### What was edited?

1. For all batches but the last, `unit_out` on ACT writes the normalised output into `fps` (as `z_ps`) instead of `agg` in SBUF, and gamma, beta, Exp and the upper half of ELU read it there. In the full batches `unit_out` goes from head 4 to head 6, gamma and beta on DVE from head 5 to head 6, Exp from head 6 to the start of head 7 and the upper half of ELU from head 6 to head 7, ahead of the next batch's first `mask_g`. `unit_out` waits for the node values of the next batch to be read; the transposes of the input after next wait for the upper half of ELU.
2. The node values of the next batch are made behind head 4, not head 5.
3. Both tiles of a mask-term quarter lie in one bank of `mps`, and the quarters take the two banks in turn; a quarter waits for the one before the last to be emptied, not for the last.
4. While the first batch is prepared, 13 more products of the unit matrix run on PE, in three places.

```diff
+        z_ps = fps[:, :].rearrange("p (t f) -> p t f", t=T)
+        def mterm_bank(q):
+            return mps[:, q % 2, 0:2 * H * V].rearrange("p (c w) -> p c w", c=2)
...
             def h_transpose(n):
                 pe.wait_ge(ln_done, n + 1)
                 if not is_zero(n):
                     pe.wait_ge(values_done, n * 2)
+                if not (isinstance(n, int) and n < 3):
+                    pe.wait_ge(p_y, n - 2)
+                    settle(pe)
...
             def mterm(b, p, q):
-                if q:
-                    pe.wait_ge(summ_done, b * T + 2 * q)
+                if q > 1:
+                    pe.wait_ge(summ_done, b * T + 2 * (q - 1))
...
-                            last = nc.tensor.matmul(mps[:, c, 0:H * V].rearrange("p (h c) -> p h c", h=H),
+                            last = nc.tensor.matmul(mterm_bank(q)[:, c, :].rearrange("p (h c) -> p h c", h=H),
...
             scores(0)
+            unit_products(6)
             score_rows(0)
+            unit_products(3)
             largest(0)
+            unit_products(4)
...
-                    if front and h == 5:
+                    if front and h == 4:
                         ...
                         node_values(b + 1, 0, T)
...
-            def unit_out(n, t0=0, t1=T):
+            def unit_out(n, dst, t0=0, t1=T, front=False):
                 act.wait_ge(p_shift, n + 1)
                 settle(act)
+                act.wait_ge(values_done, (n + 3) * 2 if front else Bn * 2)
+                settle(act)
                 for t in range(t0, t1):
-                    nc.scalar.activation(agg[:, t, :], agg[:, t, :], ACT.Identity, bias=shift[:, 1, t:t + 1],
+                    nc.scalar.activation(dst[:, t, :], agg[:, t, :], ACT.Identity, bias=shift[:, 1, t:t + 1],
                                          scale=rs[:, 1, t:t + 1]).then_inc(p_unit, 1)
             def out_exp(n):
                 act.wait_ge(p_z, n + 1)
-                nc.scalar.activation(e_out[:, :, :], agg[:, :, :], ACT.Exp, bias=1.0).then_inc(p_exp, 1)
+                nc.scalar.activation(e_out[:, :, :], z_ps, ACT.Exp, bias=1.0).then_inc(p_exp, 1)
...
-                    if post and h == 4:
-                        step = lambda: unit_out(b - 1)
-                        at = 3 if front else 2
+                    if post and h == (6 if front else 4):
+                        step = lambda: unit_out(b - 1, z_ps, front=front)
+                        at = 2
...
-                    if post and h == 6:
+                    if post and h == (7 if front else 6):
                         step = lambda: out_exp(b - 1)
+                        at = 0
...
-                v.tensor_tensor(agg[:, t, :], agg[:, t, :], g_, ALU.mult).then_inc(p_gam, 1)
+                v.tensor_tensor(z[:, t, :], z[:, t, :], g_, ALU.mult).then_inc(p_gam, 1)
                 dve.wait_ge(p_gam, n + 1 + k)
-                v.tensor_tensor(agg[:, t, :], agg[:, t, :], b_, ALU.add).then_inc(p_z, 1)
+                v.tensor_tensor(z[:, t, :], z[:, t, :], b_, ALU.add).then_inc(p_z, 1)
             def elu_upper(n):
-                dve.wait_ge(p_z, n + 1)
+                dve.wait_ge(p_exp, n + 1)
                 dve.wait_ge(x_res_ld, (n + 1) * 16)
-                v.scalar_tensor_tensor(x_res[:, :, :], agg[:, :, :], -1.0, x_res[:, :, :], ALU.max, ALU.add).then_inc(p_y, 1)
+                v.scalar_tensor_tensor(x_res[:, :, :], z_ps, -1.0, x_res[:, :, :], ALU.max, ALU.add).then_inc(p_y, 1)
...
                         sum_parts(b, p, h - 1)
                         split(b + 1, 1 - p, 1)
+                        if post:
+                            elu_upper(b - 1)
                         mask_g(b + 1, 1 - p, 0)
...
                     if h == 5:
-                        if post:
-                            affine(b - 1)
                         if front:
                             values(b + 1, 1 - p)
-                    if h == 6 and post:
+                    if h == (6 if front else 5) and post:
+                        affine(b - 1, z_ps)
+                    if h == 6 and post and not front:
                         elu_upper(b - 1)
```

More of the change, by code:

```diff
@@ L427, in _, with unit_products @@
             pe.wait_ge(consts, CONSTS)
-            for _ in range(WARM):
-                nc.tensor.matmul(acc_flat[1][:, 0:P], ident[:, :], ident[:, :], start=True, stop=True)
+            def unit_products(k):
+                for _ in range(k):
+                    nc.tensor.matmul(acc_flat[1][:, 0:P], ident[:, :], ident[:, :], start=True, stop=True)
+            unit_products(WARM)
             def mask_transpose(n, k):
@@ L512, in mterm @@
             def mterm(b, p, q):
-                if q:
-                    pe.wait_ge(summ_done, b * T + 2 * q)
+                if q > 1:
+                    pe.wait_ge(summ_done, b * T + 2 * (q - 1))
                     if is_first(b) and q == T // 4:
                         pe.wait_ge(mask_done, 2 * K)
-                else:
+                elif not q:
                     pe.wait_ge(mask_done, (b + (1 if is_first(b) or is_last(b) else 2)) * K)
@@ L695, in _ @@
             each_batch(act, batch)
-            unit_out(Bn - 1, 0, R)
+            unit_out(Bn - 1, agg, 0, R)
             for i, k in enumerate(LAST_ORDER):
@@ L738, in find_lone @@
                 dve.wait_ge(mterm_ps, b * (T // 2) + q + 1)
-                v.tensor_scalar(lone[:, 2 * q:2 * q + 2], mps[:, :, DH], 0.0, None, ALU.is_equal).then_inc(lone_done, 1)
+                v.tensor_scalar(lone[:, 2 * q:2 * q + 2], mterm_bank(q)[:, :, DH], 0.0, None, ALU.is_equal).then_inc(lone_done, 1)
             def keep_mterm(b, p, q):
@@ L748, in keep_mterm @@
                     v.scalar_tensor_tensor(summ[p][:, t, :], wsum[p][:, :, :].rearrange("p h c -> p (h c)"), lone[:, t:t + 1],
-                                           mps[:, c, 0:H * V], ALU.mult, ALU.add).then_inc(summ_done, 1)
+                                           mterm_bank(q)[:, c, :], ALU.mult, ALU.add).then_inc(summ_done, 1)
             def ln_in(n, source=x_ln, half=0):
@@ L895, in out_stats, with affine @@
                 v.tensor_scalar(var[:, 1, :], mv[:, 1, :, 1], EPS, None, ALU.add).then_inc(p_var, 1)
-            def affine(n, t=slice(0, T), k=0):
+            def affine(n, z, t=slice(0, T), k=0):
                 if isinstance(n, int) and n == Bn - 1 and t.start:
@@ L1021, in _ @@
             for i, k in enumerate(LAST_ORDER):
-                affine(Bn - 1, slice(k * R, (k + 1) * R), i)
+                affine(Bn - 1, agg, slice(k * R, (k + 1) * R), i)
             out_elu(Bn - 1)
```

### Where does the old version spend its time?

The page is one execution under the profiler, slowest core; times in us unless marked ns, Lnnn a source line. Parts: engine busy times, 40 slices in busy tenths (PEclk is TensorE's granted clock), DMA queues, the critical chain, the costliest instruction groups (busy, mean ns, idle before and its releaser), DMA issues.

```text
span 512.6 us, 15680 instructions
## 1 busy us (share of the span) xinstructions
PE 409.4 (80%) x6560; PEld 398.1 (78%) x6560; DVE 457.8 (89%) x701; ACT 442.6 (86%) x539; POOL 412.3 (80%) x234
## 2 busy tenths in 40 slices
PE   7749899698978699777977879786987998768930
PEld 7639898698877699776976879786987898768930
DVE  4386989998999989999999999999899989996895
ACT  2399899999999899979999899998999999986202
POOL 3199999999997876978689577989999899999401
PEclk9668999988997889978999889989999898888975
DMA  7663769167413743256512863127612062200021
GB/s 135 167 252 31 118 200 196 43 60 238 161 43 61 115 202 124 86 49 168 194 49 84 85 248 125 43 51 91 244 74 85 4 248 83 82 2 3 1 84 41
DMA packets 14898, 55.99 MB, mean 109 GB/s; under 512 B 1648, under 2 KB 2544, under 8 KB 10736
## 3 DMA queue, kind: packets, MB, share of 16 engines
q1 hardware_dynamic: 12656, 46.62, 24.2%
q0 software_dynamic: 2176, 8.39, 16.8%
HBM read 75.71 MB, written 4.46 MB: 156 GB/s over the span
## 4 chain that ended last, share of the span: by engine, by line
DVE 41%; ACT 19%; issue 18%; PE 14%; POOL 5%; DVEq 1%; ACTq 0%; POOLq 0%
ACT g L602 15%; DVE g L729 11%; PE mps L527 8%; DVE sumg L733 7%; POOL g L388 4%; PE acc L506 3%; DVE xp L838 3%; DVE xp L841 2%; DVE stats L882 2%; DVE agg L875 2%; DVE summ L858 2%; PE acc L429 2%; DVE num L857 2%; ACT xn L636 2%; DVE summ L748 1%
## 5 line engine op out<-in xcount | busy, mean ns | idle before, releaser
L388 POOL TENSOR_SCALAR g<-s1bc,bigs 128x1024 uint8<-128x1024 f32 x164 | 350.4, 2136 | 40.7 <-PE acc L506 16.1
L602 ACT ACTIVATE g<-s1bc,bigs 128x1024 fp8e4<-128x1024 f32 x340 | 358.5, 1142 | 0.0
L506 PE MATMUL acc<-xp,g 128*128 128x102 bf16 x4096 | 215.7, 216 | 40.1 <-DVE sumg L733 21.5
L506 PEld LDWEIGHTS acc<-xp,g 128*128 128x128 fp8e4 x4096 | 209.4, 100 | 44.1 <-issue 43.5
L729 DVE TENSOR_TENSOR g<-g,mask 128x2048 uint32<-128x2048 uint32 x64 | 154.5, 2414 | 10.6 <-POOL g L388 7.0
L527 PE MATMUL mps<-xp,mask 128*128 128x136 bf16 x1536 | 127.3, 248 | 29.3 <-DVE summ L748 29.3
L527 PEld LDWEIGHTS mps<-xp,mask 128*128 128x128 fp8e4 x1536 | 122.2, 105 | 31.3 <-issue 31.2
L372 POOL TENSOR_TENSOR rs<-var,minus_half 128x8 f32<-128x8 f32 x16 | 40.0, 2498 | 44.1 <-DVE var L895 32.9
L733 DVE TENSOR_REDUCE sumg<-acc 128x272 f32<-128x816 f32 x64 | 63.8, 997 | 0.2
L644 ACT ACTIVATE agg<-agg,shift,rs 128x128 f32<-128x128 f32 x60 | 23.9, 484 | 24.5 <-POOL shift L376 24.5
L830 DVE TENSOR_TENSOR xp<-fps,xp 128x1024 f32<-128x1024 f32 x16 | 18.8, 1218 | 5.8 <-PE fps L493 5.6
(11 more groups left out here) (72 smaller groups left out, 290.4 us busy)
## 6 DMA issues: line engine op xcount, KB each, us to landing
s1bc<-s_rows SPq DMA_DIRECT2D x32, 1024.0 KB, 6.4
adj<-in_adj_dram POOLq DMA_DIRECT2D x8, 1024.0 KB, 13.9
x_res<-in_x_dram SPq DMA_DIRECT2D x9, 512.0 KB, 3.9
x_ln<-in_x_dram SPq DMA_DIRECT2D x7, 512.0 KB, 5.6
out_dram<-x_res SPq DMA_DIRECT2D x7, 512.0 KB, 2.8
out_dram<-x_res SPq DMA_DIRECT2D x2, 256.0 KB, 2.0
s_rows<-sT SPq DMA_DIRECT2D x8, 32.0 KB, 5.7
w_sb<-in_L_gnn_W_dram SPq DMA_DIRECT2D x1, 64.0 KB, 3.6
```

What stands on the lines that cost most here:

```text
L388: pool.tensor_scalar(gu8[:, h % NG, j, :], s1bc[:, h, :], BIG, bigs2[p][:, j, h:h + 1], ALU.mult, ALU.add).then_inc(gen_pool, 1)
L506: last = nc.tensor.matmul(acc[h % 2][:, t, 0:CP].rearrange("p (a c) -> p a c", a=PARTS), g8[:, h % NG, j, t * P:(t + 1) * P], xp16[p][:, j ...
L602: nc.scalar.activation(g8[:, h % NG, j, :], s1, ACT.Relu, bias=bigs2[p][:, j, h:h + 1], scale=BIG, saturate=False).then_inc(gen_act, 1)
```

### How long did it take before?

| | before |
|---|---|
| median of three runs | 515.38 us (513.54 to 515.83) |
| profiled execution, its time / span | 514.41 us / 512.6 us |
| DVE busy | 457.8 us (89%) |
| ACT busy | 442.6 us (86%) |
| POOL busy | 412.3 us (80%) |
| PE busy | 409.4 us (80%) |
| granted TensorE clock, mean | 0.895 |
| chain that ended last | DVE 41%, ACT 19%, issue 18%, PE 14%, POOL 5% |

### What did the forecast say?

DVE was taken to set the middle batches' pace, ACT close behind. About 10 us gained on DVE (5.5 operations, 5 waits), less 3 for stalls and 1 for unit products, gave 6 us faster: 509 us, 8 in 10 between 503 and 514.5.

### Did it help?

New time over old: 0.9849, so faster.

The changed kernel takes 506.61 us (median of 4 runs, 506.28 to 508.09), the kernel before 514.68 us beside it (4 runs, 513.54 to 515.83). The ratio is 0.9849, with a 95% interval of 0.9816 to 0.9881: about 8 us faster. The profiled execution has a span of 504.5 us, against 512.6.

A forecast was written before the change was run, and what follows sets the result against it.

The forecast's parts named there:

^^^^

EXERCISE REQUIREMENTS: Look through the entries and copy every line in which the string "behind" appears.

OUTPUT OF THE TASK:
2. The node values of the next batch are made behind head 4, not head 5.
DVE was taken to set the middle batches' pace, ACT close behind. About 10 us gained on DVE (5.5 operations, 5 waits), less 3 for stalls and 1 for unit products, gave 6 us faster: 509 us, 8 in 10 between 503 and 514.5.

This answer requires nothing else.